しかしながら、グラフト材料の品質は、その中にCD34 +細胞の含有量ではなく、（致死的に照射動物における骨髄の再増殖）in vivoでのコロニー形成のレベルによって推定することができ、それらの機能活性、およびin vitroだけでなく依存 - 半固形培地上でのコロニーの増殖。これは、コロニー形成および胎児肝臓、胎児骨髄及び臍帯血から単離された表現型CD34 + CD38、HLA-DR、を有する造血前駆細胞の増殖活性、および著しく成人の骨髄および末梢血の造血コロニー形成細胞の増殖能力を超えていることが判明しました。GSK異なる起源の定量及び定性分析は、それらの相対的な細胞懸濁液中のコンテンツ、および機能の有意差を明らかにしました。胎児骨髄由来のグラフト材料において観察されたCD34 +細胞（24.6％）の最大数。成人ヒトの骨髄は、CD34陽性細胞要素の2.1％を含有する。臍帯血その量が2％に達するのに対し、成人末梢血の単核細胞のうちわずか0.5％が、表現型CD34の+を有します。従って2.7倍胎児骨髄のCD34 +細胞のコロニー形成能は、成人ヒト細胞および臍帯血細胞の造血骨髄のクローン増殖の容量を超える成人の末梢血から単離された造血要素よりもかなり大きいコロニー形成：40 65.5および、8コロニー/ 105細胞である。

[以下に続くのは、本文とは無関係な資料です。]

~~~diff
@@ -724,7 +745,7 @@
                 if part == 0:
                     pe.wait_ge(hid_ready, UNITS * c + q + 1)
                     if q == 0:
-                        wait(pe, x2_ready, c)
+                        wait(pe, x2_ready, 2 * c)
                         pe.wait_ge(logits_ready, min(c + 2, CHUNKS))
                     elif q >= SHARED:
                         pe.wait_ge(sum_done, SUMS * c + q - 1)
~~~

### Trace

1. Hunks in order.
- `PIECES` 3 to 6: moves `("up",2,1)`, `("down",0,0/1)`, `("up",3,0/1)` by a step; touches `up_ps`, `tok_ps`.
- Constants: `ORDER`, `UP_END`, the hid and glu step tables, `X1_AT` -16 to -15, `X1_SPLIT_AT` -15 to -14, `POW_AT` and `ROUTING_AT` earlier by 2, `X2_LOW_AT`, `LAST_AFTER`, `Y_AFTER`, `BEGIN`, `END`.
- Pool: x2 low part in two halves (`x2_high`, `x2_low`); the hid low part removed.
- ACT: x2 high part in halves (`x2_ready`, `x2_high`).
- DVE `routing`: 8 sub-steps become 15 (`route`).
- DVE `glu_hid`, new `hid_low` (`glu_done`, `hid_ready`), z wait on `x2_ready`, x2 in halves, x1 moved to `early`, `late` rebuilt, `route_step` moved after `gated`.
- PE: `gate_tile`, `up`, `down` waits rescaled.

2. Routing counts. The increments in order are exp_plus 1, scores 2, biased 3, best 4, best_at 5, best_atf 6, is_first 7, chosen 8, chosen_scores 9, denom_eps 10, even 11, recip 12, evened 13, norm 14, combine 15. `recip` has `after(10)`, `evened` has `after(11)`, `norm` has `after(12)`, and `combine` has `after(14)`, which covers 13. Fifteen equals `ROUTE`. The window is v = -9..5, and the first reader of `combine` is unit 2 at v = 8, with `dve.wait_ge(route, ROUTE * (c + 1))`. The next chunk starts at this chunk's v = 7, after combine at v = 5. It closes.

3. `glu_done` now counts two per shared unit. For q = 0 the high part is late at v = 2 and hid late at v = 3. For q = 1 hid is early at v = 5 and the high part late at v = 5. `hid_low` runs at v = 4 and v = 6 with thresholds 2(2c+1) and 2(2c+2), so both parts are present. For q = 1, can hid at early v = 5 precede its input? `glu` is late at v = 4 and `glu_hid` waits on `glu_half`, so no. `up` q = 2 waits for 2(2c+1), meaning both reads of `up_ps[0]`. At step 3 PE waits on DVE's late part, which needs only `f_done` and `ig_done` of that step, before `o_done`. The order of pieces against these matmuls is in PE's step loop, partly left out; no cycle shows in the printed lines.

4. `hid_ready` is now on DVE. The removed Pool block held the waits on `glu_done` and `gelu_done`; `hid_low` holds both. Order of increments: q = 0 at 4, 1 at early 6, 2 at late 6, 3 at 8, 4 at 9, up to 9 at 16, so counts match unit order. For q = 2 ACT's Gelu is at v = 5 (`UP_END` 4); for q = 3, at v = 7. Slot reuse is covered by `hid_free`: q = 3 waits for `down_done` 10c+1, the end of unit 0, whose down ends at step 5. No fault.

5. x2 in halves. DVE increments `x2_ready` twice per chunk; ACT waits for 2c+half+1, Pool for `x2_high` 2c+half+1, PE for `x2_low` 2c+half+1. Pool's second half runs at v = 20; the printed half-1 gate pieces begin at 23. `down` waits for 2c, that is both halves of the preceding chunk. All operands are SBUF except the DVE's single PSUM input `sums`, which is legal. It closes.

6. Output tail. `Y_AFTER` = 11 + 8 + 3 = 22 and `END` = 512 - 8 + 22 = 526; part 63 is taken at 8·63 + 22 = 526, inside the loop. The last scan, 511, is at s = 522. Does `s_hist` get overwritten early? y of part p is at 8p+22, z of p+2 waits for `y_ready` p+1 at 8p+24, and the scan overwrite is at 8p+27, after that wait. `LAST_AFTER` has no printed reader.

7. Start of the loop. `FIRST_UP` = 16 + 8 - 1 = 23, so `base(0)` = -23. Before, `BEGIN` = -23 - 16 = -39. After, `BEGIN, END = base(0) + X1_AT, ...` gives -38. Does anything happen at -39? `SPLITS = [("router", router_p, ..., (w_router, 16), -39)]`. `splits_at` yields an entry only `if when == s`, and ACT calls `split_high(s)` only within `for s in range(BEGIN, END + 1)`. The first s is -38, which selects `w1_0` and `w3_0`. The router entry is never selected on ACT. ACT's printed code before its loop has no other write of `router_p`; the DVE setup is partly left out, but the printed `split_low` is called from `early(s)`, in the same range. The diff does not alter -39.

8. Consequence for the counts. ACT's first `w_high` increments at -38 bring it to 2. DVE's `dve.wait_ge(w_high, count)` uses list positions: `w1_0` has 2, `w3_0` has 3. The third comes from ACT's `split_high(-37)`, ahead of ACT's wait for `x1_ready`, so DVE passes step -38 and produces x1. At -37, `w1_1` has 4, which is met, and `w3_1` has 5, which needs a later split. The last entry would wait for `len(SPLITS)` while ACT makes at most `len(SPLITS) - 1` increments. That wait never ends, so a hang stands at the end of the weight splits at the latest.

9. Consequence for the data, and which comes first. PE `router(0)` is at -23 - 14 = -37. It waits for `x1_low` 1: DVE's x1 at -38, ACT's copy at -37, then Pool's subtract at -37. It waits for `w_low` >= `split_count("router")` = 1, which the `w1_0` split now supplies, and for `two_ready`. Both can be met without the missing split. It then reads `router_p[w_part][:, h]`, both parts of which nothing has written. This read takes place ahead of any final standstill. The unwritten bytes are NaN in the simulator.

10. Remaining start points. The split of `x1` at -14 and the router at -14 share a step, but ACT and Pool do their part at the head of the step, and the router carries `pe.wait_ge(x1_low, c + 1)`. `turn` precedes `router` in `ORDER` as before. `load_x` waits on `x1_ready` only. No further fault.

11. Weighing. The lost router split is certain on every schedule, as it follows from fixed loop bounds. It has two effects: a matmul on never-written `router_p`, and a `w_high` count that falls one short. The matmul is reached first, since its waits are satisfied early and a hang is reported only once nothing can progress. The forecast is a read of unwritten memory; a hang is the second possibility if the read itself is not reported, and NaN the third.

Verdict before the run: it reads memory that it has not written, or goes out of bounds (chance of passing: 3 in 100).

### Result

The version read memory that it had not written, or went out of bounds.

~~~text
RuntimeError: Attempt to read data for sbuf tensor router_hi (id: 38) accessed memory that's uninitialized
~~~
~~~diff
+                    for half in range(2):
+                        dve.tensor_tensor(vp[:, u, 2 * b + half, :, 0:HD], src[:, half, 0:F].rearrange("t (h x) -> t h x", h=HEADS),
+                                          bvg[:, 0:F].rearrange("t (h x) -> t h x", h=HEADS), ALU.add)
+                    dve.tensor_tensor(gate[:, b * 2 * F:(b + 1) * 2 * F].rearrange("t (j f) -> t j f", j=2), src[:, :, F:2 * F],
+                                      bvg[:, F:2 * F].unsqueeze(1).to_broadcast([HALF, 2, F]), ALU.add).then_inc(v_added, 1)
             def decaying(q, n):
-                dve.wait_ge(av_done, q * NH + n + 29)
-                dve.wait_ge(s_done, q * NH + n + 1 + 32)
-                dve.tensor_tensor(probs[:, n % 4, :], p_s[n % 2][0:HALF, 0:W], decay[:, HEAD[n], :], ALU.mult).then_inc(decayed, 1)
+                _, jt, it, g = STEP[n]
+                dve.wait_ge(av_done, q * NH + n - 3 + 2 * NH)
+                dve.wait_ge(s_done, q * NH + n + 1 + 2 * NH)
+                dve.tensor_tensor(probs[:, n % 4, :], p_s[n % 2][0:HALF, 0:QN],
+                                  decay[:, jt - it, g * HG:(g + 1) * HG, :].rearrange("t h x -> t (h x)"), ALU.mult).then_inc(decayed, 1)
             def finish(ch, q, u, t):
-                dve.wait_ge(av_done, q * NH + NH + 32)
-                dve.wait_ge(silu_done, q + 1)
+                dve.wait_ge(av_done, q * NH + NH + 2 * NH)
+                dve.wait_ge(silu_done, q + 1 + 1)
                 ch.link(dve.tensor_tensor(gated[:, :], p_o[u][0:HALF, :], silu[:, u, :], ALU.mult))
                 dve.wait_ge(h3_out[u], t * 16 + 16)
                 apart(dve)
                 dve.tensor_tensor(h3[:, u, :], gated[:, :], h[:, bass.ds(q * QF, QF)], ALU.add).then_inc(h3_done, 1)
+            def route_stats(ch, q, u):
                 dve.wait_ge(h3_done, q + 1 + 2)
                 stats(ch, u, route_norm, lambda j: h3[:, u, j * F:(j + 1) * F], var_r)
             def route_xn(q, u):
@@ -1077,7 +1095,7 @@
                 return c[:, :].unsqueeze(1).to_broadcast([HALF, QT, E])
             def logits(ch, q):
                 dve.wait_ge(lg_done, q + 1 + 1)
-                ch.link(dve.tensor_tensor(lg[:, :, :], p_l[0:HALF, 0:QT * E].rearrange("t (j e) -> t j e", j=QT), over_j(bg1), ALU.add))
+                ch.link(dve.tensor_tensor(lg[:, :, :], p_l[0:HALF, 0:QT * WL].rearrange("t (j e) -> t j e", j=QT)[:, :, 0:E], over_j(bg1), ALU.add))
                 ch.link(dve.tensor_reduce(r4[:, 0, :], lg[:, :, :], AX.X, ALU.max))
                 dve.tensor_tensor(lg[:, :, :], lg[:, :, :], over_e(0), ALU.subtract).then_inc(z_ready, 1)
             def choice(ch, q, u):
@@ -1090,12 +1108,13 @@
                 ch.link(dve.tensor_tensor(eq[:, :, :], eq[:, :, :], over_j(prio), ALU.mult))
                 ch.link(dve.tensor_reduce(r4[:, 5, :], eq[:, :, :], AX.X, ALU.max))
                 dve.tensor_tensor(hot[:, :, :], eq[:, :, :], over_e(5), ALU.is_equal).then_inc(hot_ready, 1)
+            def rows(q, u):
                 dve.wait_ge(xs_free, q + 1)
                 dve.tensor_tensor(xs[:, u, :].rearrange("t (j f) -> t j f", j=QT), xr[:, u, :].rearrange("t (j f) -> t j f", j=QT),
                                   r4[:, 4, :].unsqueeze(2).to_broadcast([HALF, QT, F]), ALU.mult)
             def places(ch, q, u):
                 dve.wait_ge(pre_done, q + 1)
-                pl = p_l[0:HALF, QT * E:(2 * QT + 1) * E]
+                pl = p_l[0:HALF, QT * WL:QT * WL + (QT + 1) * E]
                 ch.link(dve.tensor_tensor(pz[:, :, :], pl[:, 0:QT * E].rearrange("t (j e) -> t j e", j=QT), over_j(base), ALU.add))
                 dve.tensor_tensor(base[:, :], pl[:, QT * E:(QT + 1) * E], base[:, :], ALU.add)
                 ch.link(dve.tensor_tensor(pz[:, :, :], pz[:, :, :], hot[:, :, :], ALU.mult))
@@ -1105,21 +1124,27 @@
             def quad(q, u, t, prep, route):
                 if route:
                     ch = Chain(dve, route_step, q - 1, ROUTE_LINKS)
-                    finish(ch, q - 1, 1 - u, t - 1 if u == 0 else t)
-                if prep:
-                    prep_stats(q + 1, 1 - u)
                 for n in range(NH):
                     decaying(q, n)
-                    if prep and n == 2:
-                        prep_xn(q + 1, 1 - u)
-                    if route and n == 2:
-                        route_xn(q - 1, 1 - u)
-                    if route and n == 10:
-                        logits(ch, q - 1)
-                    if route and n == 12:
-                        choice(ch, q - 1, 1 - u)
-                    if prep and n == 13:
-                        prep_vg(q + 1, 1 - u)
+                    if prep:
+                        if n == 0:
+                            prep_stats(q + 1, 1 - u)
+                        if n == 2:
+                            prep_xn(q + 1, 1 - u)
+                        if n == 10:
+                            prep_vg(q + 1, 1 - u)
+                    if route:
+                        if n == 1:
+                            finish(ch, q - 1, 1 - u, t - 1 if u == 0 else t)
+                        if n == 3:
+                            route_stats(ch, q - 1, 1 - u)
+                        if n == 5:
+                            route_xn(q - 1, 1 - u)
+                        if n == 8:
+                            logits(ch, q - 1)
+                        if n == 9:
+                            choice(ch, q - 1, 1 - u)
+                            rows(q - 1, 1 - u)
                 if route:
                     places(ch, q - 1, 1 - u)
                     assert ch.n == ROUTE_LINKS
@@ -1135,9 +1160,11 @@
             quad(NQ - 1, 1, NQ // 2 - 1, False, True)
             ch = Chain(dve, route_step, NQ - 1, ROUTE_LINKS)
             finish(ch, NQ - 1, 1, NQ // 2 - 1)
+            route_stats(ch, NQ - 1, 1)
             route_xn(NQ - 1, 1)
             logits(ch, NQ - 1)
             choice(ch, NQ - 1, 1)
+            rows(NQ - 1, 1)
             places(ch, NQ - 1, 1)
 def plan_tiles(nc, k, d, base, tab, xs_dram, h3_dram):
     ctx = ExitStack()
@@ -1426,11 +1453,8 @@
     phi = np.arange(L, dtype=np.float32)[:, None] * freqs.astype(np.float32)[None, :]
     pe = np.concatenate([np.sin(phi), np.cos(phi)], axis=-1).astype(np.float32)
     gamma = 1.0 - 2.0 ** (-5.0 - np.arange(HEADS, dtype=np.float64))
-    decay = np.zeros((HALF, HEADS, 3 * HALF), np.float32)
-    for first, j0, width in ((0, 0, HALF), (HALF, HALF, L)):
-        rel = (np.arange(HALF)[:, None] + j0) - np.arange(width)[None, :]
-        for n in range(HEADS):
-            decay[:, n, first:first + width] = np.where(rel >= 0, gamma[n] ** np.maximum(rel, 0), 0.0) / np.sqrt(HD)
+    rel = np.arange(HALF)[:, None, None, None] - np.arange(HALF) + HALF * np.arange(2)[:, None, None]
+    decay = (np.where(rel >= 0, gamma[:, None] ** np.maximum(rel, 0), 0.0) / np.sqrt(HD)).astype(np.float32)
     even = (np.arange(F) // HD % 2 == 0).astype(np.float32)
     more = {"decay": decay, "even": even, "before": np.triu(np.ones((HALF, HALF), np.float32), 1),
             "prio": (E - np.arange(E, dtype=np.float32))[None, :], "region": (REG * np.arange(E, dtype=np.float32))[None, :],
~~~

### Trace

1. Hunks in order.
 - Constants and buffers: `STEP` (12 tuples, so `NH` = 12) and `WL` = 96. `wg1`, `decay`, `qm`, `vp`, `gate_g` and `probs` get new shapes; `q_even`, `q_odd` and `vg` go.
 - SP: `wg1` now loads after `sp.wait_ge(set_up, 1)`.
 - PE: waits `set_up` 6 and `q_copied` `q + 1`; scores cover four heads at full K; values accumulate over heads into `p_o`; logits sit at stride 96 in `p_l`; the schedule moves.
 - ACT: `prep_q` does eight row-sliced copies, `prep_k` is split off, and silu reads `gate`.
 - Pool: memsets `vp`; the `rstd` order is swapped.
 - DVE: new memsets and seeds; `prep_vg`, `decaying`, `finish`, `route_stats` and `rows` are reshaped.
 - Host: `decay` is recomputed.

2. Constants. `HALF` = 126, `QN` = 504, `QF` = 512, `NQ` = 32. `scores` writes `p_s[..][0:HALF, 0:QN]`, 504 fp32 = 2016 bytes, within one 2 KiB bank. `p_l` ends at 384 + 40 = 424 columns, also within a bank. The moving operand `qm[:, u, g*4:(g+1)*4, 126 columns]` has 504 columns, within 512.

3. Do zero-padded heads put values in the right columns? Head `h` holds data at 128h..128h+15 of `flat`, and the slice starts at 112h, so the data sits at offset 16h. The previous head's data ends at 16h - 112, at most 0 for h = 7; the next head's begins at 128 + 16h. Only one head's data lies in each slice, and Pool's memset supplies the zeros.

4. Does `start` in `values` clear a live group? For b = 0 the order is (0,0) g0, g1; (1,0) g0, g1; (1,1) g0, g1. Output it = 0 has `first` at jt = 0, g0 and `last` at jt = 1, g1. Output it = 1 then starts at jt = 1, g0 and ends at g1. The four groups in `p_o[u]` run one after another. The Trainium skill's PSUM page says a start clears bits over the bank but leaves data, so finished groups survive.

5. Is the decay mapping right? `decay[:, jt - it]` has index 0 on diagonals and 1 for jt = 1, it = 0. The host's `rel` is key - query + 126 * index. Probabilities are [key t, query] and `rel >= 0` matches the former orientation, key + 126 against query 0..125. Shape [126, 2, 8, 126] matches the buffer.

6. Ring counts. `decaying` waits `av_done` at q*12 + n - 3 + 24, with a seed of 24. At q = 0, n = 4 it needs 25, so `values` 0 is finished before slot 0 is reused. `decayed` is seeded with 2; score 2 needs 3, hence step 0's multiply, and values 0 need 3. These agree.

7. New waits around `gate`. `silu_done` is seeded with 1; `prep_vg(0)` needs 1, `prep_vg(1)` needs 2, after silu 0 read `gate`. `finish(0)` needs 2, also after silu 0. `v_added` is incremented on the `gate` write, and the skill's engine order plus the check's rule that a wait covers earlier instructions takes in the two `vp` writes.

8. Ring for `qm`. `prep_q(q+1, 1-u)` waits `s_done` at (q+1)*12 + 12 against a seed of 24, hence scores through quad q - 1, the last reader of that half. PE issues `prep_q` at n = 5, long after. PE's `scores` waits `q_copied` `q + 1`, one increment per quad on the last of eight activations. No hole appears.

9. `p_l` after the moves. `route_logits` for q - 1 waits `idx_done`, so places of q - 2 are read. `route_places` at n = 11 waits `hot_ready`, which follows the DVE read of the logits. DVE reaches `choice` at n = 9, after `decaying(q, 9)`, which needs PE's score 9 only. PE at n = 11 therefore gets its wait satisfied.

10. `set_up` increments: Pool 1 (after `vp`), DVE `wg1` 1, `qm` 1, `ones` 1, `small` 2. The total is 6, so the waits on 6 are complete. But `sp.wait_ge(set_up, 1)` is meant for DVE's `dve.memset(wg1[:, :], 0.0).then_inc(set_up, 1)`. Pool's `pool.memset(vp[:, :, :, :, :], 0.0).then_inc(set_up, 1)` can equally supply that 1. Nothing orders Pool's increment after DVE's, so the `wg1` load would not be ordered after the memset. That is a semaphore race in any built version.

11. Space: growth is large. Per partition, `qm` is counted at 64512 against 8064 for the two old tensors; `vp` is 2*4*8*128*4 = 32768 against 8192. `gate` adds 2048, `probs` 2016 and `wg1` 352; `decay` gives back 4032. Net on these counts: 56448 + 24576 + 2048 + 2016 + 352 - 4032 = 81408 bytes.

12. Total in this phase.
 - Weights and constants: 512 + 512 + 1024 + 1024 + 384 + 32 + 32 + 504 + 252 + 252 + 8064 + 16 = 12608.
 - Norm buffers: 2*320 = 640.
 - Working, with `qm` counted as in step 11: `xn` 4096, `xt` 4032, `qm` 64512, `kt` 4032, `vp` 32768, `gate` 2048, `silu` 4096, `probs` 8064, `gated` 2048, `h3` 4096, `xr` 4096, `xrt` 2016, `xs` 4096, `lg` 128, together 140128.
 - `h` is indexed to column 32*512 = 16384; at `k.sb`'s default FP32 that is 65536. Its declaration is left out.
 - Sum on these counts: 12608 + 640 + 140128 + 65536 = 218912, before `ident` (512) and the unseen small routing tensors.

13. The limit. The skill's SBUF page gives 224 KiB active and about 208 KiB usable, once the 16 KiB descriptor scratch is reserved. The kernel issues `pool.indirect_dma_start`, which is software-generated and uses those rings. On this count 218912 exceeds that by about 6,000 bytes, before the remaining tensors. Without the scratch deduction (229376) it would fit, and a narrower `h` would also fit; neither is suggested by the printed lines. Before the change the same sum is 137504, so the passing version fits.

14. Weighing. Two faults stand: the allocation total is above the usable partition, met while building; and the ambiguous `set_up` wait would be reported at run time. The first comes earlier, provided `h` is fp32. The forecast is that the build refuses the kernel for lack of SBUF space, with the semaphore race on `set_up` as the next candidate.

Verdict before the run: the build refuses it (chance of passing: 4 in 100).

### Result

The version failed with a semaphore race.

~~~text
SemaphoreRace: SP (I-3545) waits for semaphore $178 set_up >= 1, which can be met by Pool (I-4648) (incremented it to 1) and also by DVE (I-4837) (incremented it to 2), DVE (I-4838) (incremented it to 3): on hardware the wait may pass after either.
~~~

造血幹細胞の増殖活性およびコロニー形成能の差は、成熟度の違いだけでなく、それらの自然の微環境にも関連する。幹細胞の増殖および分化の強度は、幹細胞とマトリックスの間質微小環境の細胞要素の両方によって産生される成長因子およびサイトカインの多成分系の積分規制影響によって決定される速度ことが知られています。特定の直線方向にコミットの特徴づけ種々のレベルの幹細胞上の刺激と阻害効果を有する成長因子、前駆細胞と細胞を与える細胞培養を視野に精製された細胞集団および無血清培地を使用して。これらの研究の結果は、個体発生発達の異なるレベルの供給源に由来するHSCは、両方の表現型および機能的に異なることを示しています。GSKについては、自己複製および高い増殖活性の高い可能性を特徴とする個体発生の初期段階にとどまる。そのような細胞は、より長いテロメア長によって区別され、全ての造血細胞株の形成を伴ってコミットされる。このような細胞は軽度にHLA分子を発現するので、免疫系とHSC胚起源との反応は遅れる。HSCおよび自己再生、彼らは約束の種類を構成するラインの数に能力の相対的な内容の明確なグラデーションがあります：骨髄の臍帯血> CD34 +細胞の胎児肝臓> CD34 +細胞のCD34 +細胞。ドナーの年齢に反比例し、骨髄または成人の末梢血由来のHSCの形成活性を増殖能およびコロニー - このような違いが細胞内に固有と人間開発のネオpostanatalnomu早い時期でなく、個体発生全体ではないことが重要です。